▶ [Your goal] Restate verbatim the span of lines below between the line with "8. Pool terms." and the line with "first at h = 0.", including those two lines, and only that span.

▶ [Material to process]

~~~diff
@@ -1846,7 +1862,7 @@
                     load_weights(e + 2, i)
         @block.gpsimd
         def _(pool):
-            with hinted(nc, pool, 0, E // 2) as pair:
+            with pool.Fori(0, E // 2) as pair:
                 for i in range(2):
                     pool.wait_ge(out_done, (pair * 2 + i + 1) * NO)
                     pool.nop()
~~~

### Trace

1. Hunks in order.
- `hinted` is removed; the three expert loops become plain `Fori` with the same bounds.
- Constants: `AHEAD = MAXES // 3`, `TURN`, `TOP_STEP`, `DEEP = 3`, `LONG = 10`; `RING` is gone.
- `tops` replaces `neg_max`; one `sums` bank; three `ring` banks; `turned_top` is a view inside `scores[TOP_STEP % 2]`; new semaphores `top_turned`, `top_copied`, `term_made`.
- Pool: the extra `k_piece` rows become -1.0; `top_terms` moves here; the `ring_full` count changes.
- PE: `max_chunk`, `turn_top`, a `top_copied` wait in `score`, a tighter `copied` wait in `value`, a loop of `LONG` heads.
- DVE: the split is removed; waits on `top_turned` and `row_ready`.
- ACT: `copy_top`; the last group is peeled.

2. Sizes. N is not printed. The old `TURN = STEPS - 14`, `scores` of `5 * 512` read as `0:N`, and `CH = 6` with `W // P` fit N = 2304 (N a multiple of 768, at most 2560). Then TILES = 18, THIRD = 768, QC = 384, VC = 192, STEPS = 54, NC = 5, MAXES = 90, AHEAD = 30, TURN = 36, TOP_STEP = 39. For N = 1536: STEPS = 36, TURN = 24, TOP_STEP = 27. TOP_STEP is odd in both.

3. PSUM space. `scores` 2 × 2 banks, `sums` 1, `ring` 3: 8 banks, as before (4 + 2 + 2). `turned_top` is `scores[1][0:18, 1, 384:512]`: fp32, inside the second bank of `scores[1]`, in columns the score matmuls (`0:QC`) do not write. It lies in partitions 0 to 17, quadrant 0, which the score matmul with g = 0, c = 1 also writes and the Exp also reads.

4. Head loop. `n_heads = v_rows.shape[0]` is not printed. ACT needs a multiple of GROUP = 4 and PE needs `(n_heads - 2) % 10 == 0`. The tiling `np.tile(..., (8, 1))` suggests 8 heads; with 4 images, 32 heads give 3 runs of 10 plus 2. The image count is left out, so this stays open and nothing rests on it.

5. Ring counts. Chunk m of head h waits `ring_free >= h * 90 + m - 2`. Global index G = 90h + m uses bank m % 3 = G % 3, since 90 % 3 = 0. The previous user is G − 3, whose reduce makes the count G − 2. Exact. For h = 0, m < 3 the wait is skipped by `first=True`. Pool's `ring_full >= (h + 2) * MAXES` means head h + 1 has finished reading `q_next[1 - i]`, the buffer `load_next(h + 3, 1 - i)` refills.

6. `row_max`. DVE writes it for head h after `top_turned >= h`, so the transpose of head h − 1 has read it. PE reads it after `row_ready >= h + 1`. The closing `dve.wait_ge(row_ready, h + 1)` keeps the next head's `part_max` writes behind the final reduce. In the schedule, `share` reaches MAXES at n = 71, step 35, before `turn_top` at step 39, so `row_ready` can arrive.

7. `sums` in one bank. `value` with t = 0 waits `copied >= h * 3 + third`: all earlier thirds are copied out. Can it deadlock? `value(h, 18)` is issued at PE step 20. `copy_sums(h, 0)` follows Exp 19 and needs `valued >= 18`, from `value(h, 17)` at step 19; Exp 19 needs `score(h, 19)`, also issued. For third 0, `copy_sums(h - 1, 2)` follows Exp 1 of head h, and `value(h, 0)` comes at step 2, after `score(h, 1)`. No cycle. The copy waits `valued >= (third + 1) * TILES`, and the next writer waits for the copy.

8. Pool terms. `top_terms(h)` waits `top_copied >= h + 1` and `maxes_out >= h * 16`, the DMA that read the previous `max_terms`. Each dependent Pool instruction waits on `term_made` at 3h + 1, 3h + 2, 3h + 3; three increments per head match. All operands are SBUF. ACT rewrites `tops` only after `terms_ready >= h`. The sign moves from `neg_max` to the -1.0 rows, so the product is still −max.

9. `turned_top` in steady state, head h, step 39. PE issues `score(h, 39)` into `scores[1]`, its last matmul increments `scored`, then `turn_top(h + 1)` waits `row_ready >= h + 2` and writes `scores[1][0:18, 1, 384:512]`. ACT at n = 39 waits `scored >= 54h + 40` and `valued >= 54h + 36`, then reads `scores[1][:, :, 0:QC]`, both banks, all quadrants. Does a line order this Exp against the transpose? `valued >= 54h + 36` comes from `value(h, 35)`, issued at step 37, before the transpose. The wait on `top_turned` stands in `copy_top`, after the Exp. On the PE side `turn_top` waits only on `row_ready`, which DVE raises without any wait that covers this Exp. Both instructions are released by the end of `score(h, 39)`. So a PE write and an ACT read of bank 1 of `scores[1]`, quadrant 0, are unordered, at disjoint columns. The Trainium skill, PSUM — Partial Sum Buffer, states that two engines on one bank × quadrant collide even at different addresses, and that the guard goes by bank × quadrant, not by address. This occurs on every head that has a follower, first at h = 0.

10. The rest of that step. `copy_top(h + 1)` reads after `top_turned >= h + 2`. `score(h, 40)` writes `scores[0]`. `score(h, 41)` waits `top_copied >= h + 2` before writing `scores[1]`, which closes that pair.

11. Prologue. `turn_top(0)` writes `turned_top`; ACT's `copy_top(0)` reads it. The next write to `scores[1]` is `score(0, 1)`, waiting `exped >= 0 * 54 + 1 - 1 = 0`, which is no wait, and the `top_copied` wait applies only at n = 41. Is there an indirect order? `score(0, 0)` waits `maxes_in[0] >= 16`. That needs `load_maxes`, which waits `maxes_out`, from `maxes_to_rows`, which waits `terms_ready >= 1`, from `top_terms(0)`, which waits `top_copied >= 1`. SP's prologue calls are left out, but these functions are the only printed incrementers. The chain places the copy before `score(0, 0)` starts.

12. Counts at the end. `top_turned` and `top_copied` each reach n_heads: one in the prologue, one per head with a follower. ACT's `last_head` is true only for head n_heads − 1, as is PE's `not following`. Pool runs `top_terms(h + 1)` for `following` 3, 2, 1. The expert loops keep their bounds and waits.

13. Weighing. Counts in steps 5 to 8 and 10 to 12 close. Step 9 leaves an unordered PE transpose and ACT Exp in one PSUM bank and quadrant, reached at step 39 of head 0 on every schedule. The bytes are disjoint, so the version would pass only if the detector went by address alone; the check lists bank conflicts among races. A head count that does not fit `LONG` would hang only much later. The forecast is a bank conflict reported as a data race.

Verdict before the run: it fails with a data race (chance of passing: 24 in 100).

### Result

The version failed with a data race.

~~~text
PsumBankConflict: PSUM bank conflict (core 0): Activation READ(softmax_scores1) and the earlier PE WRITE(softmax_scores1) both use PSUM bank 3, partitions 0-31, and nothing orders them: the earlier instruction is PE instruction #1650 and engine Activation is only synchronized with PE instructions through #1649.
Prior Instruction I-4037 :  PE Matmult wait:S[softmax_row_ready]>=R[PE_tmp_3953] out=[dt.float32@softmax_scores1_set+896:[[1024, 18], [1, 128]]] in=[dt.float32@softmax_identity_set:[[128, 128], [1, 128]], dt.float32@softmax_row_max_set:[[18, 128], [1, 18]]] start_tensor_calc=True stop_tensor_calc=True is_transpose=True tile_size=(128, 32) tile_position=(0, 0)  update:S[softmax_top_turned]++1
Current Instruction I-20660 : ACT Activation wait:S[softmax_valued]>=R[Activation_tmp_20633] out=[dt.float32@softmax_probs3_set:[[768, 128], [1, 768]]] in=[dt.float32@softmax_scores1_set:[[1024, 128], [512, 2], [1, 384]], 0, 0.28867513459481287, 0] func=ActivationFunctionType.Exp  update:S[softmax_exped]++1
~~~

==

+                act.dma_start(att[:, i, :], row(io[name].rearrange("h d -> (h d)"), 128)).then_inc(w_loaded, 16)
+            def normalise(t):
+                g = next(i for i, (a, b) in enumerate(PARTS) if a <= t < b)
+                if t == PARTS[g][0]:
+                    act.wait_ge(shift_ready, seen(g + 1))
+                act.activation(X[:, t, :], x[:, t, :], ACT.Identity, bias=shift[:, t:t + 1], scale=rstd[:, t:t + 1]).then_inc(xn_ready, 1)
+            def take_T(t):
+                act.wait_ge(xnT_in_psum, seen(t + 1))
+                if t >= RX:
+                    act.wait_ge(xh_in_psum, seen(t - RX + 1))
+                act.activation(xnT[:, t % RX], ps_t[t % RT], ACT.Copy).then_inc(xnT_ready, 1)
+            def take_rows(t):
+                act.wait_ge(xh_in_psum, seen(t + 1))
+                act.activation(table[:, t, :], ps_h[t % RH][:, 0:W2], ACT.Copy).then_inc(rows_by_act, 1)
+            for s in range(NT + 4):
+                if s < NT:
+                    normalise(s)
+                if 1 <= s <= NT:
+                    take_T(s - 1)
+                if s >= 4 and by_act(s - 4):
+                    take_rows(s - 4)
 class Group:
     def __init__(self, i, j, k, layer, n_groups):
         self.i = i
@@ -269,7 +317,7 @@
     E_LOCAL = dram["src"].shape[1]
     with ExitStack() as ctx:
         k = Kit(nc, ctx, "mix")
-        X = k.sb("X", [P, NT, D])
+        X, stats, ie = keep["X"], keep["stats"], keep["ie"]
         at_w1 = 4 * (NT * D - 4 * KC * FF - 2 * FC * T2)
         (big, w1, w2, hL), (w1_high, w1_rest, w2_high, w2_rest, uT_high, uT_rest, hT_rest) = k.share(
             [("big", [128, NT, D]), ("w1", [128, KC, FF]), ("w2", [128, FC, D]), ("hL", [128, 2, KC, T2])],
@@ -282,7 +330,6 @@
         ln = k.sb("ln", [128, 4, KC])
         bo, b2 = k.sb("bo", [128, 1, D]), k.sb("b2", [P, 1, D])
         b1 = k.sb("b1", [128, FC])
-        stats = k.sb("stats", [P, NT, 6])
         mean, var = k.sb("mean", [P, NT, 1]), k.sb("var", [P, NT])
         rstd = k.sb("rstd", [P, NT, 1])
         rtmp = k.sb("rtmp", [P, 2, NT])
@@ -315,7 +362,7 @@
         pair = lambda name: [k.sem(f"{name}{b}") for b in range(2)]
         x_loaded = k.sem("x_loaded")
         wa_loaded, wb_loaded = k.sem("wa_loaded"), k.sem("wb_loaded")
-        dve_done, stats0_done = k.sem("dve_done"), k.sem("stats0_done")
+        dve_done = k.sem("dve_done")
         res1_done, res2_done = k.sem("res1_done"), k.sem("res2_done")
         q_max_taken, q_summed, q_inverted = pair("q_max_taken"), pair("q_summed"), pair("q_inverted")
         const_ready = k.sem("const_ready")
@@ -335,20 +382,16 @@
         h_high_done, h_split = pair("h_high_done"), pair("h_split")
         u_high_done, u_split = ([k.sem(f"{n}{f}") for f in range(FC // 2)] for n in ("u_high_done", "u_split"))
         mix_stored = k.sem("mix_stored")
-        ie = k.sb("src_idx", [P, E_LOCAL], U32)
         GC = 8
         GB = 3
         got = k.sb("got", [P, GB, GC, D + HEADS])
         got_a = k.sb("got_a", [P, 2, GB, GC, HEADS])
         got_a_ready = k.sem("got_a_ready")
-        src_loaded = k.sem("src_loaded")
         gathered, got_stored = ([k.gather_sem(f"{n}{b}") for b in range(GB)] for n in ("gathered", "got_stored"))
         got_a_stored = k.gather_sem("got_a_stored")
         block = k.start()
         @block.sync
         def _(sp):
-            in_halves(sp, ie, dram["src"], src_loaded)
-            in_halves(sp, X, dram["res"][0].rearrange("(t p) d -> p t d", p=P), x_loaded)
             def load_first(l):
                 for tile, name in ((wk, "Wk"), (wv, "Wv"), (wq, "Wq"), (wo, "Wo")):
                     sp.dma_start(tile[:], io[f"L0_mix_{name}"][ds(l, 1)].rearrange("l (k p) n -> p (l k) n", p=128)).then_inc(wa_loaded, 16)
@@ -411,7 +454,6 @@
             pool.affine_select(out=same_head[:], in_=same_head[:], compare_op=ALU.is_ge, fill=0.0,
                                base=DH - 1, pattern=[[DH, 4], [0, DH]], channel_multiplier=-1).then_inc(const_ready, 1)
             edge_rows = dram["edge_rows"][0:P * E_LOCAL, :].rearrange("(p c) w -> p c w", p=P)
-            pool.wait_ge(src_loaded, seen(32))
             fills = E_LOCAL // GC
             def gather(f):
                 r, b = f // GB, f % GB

▶ [Task result]
8. Pool terms. `top_terms(h)` waits `top_copied >= h + 1` and `maxes_out >= h * 16`, the DMA that read the previous `max_terms`. Each dependent Pool instruction waits on `term_made` at 3h + 1, 3h + 2, 3h + 3; three increments per head match. All operands are SBUF. ACT rewrites `tops` only after `terms_ready >= h`. The sign moves from `neg_max` to the -1.0 rows, so the product is still −max.

9. `turned_top` in steady state, head h, step 39. PE issues `score(h, 39)` into `scores[1]`, its last matmul increments `scored`, then `turn_top(h + 1)` waits `row_ready >= h + 2` and writes `scores[1][0:18, 1, 384:512]`. ACT at n = 39 waits `scored >= 54h + 40` and `valued >= 54h + 36`, then reads `scores[1][:, :, 0:QC]`, both banks, all quadrants. Does a line order this Exp against the transpose? `valued >= 54h + 36` comes from `value(h, 35)`, issued at step 37, before the transpose. The wait on `top_turned` stands in `copy_top`, after the Exp. On the PE side `turn_top` waits only on `row_ready`, which DVE raises without any wait that covers this Exp. Both instructions are released by the end of `score(h, 39)`. So a PE write and an ACT read of bank 1 of `scores[1]`, quadrant 0, are unordered, at disjoint columns. The Trainium skill, PSUM — Partial Sum Buffer, states that two engines on one bank × quadrant collide even at different addresses, and that the guard goes by bank × quadrant, not by address. This occurs on every head that has a follower, first at h = 0.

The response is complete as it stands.